Y andaba en el bodegón de
cacharros a partir de la hora del Ángelus, en tanto las mañanas las dedico a la
huerta, apurando lo que me daba este último otoño, cuando la migración de
una cosa a otra me hace sentir la necesidad de darle un merecido reconocimiento
a los frutos de la huerta. Puede que fuera una excusa para recuperar el mantel
de cuadros, que también le ha sobrevivido a Mamá, y llenarlo de los estímulos
de vida de las últimas frutas y hortalizas de la estación.
Ahí están, uno de los últimos
melones alforjeros que calamos en Enero, "pa tené to l'año dinero",
la berenjena blanca, tan oronda como el melón, las” granás”, las cebollas
babosas, las berenjenas rayadas, la naranja nável, los higos de Lepe, los
kakis, los dátiles que empezaban a madurar , las judías rojas en sus vainas y
los pimientos supervivientes, de asar y cuerno de cabra, dejados caer en la
cazuela donde me gusta cocinar ocasionalmente los arroces con verduras, los
guisantes con choco, las espinacas con garbanzos, los alcauciles, en fin todo
el guiso de cuchareo que no sea potaje, por los que no siento ningún estímulo
para guisarlos y bastante indiferencia en comerlos.
Me los puse en lo alto de la mesita de cocina, encima del mantel a cuadros de sencillo bordado geométrico, y haciendo caso omiso a los consejos sobre composición y dificultad, aprovechando que la luz eléctrica no varía con la hora, corrí en manchar el lienzo con la pretensión de acabarlo antes que empezase la oxidación de la fruta. Me empeñé en terminarlo del natural y casi, pues las cosas sobrevenidas me obligaron a posponerlo hasta hace unos días, en que apliqué algunas veladuras desde la memoria, pues de todo lo que hay en el bodegón dimos buena cuenta como es natural.

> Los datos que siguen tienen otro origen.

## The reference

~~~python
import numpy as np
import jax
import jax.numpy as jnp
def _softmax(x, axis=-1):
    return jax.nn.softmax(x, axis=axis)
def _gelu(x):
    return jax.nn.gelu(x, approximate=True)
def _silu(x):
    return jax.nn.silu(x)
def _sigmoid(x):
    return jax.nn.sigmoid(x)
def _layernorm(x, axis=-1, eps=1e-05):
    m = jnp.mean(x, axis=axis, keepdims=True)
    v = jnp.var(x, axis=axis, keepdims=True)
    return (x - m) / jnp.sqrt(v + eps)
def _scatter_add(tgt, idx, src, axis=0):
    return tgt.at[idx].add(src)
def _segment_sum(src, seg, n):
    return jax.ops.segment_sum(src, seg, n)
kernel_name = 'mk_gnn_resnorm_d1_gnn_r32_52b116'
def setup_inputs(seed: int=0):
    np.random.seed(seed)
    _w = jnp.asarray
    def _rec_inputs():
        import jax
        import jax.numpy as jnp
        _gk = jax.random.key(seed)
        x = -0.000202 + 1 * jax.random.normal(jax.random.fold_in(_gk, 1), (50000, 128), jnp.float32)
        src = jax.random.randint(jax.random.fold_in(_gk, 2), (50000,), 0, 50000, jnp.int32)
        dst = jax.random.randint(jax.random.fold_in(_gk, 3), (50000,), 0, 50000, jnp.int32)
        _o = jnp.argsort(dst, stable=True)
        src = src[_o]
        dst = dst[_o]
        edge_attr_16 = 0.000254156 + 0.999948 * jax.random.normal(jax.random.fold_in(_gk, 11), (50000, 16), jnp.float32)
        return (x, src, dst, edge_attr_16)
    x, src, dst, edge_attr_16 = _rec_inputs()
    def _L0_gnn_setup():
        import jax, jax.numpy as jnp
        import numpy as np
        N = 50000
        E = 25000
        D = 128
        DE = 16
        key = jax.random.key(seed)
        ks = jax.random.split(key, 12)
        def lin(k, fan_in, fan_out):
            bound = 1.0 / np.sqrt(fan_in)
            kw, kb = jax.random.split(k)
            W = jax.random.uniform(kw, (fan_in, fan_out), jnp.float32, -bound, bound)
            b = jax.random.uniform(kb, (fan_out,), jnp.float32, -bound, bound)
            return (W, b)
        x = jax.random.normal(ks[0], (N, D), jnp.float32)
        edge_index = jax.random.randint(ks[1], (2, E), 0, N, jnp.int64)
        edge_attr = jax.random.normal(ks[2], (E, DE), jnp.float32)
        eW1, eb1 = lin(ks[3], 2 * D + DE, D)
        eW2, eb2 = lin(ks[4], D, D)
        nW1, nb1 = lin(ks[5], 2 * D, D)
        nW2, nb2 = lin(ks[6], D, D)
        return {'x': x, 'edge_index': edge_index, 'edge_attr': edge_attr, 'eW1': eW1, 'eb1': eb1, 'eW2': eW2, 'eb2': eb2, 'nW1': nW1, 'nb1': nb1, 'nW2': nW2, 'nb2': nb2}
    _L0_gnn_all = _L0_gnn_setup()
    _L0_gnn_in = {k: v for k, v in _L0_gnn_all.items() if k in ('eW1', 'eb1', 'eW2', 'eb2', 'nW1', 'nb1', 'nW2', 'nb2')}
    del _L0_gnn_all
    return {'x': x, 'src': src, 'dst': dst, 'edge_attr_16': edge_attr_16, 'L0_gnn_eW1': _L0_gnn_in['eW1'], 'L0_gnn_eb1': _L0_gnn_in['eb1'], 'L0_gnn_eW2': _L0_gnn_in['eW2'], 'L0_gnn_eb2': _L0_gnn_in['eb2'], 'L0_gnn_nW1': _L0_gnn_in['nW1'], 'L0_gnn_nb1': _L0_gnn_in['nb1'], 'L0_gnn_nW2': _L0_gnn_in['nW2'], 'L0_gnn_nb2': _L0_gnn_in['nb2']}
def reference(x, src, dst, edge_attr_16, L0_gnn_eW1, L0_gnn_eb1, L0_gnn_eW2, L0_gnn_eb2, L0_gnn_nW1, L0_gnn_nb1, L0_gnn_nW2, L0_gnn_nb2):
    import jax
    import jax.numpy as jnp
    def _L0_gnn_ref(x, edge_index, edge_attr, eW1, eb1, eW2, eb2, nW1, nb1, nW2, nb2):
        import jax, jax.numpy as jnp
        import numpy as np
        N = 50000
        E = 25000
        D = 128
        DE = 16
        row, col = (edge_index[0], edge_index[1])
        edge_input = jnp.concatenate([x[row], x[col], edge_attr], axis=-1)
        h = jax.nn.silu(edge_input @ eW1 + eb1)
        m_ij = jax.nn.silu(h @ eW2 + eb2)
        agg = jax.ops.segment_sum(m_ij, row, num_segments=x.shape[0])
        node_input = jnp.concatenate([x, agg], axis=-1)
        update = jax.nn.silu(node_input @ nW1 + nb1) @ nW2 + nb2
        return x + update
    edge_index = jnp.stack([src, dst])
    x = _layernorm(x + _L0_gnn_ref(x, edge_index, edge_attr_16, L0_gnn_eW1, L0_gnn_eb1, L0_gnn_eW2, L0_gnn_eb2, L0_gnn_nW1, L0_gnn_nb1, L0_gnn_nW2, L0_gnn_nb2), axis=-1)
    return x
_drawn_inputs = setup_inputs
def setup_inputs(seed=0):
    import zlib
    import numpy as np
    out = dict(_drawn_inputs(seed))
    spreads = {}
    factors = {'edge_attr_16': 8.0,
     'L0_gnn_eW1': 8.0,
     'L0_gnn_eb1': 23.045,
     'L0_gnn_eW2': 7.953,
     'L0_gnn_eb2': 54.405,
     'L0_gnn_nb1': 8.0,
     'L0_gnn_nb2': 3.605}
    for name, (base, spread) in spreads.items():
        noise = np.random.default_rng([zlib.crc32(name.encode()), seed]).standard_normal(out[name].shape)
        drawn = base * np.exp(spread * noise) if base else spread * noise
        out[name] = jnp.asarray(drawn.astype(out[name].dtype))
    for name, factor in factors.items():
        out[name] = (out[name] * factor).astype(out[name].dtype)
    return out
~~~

Como uno termina siendo pura contradicción, para estar poco estimulado en pintar bodegones, me llega una racha en que sólo se me ocurre eso. Quizás abre esta nueva serie " La edad de los metales", la representación básica de la geometría sagrada en zinc, cobre e hierro, porque justo estoy instalado en esa edad, donde la plata esta en la menguada melena otrora leonada, el oro, bueno ahora el titanio, en los dientes y el plomo, el plomo tira de realidad en las fantasías oníricas de las batallas de Venus.